Patrick Hayden, “John Rawls: Towards a Just World Order.” University of
Wales Press, Cardiff,
2002. 211 pages. Paper.
Reviewed by David A. Reidy, J.D., Ph.D., Dept. of Philosophy, University
of Tennessee, USA.
Patrick Hayden attempts in this, his second, book to
develop a Rawlsian, if not exactly
Rawls’s, theory of human rights. The attempt is well-motivated insofar
as Rawls’s theory of
human rights, introduced only in his later work on international justice,
is seriously
underdeveloped and in real need of being fleshed out and, then, critically
examined.
Hayden’s central thesis is that if we take seriously
the normative foundations of the
theory of justice Rawls sets out in his 1971 classic, A Theory of Justice
(TJ), and his 1993
reworking of that theory, Political Liberalism (PL), we will theorize human
rights as among the
terms of an agreement to govern the relations between all persons living
on Earth regardless of
their political membership or citizenship. This agreement we will
theorize as arrived at by
rational agents representing individual human persons behind an appropriate
veil of ignorance in
a global original position. In this way, Hayden argues, we can connect
the moral core of Rawls’s
political philosophy with a doctrine of universal human rights robustly
liberal and democratic in
content and rooted in an ideal of all persons as free and equal and possessed
of an inherent
dignity. Hayden’s effort is, in spirit and substance, akin to earlier
efforts by Charles Beitz,
Thomas Pogge, Kok-Chor Tan, Darrel Moellendorf and others to generate a
liberal individualist
and egalitarian cosmopolitanism from Rawlsian starting points.
This thesis is interesting on its own, of course.

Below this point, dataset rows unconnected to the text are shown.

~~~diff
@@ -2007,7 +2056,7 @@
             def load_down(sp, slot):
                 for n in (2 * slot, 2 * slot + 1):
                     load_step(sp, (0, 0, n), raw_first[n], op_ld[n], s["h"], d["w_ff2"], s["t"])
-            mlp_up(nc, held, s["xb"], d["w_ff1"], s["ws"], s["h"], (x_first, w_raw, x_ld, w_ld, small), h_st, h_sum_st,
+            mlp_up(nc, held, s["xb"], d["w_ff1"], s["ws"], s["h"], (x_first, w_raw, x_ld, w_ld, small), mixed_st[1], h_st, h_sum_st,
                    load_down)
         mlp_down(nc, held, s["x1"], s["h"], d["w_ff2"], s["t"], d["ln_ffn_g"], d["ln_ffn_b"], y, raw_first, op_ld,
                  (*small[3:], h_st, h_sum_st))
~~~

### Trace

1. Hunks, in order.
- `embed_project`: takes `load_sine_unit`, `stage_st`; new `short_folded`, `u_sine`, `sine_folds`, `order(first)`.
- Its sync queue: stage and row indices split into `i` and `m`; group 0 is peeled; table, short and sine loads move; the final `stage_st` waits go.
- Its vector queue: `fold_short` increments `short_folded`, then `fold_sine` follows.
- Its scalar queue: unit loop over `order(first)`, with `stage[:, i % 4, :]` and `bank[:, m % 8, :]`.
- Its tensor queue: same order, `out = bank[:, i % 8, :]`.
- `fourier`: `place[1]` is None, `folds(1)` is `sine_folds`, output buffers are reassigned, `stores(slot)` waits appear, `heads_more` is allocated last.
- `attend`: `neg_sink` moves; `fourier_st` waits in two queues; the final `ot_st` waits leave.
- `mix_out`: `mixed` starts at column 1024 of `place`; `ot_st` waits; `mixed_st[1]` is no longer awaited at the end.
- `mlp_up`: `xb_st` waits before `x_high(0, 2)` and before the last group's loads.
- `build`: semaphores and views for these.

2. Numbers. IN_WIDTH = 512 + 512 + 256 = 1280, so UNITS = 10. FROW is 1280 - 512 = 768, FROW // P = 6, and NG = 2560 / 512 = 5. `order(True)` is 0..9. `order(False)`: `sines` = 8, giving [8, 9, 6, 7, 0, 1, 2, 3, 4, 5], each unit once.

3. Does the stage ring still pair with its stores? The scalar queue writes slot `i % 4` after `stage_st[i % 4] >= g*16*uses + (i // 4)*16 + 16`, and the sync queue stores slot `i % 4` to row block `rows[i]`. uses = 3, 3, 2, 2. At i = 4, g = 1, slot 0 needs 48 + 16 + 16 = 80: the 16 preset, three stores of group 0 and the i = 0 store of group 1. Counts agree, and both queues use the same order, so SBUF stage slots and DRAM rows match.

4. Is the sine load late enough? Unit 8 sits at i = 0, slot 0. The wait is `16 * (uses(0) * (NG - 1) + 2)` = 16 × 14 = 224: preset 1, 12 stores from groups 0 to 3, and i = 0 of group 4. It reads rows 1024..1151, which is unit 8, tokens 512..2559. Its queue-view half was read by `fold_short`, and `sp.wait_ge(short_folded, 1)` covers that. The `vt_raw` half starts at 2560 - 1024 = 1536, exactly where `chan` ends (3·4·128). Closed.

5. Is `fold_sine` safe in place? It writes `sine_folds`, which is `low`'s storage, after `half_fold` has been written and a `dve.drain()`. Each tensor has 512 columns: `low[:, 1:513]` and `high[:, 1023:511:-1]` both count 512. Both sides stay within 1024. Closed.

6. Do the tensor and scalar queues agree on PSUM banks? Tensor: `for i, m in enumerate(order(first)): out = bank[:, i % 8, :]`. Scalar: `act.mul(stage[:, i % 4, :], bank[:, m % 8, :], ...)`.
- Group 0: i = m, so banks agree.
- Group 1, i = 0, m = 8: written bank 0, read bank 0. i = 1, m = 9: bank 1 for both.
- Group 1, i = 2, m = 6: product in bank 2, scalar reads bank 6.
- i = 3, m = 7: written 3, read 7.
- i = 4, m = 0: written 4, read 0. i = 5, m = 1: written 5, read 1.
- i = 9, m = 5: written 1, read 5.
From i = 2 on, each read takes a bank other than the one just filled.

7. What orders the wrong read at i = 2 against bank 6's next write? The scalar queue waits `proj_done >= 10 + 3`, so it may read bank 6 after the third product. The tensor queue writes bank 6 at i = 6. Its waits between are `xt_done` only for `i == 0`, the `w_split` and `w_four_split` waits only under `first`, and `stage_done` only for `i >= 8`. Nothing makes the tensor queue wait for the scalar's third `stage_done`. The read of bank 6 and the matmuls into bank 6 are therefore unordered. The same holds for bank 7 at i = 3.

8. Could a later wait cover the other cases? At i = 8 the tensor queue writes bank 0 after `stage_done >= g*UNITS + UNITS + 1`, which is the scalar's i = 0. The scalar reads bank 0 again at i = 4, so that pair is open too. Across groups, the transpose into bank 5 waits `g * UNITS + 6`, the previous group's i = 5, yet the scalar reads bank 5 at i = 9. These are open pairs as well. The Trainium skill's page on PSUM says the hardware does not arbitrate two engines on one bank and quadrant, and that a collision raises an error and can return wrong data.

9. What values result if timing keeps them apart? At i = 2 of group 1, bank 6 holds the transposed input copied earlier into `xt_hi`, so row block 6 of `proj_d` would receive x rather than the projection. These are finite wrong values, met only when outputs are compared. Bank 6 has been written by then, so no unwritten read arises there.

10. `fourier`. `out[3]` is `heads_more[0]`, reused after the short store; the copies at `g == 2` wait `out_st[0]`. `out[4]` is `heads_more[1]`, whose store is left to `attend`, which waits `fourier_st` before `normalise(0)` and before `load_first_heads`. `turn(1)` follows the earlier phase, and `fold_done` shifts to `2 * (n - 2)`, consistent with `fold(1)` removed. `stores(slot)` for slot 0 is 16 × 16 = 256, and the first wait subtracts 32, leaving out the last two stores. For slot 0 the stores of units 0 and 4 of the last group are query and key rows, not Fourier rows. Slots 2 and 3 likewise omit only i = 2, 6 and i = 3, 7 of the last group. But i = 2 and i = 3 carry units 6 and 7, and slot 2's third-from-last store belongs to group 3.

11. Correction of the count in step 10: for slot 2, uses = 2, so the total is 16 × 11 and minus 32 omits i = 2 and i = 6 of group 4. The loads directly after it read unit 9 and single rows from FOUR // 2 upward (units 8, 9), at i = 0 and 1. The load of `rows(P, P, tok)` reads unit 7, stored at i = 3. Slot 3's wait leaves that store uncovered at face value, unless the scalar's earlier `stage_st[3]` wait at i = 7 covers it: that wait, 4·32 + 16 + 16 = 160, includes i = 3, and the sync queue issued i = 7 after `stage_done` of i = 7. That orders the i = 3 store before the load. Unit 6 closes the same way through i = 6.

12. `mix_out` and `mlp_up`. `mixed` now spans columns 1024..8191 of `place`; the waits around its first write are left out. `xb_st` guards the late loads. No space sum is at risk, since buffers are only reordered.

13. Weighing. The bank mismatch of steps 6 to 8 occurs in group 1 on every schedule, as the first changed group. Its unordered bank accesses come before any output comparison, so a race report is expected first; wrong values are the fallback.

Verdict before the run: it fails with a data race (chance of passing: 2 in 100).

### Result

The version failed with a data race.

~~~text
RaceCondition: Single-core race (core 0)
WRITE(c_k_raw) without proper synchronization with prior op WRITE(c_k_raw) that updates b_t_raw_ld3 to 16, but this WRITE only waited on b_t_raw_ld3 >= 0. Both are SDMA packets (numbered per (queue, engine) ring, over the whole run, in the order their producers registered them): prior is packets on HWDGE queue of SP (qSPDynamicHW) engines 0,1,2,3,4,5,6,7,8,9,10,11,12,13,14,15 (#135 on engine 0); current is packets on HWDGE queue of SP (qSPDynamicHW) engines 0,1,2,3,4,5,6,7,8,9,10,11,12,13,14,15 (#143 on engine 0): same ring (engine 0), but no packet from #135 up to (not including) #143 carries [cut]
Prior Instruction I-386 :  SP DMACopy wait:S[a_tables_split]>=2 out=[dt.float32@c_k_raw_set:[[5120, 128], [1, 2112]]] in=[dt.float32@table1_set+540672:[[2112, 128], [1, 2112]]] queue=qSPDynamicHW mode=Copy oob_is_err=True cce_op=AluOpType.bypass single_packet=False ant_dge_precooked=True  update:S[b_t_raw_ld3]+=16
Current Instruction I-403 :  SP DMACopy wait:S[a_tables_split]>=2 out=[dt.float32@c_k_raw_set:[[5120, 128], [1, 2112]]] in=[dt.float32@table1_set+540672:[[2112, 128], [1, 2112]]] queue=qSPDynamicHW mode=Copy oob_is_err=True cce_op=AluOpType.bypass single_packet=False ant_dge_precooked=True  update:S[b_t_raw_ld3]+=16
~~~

But it is made more interesting by the fact
that in his later work on international justice Rawls explicitly rejected
the sort of view it marks as
Rawlsian. In his 1999 The Law of Peoples (LP), Rawls argued for a
theory of international
justice less cosmopolitan and egalitarian, and a conception of universal
human rights less
robustly liberal and democratic in content, than that characterized by Hayden
and others as
genuinely Rawlsian. To be sure, neither Rawls’s internationalist morality
in general (his “law of
peoples”), nor his doctrine of human rights in particular, is without teeth.
But neither lives up to
the liberal individualist and egalitarian cosmopolitanism that Hayden and
others expected Rawls
to deliver.
The reader who feels betrayed must, or should, confront
the possibility that his dashed
expectations, his unrealized hopes, rest on a misunderstanding. But
this is serious and high risk
intellectual work. I assume Hayden undertook this work. Unhappily
his book bears too little
evidence of it. He attributes Rawls’s failure to deliver the expected
liberal individualist and
egalitarian cosmopolitanism to, inter alia, a misunderstanding of the moral
core of his own
political philosophy and his falling prey to the false charms of a realist
stance toward
international affairs. That Rawls explicitly disavows realism in international
relations and argues
that the moral core of his political philosophy, the ideal of reciprocity,
precludes a conception of
human rights more robustly liberal and democratic in content apparently
seems to Hayden to be
beside the point. In any event, he undertakes a sympathetic reconstruction
of neither Rawls’s
position nor his arguments for it. Indeed, those familiar with Rawls’s
work and Rawls
scholarship more generally will find a good deal of Hayden’s work engaged
with a strawman
Rawls.
For example, Hayden mischaracterizes Rawls’s position
on international relations as
essentially realism with a human face. In LP Rawls approaches issues
of international justice
from the point of view of a just and stable liberal democratic people concerned
to identify the
moral principles to which its foreign policy ought to conform. He
distinguishes a people from a
mere state precisely to signal the distance between his moral internationalism
and international
realism. A state is a mere agent, rational but not necessarily reasonable.
But a people is a
corporate moral agent, both rational and reasonable, and thus entitled to
justice in its relations
with other moral agents and obligated to give justice in turn.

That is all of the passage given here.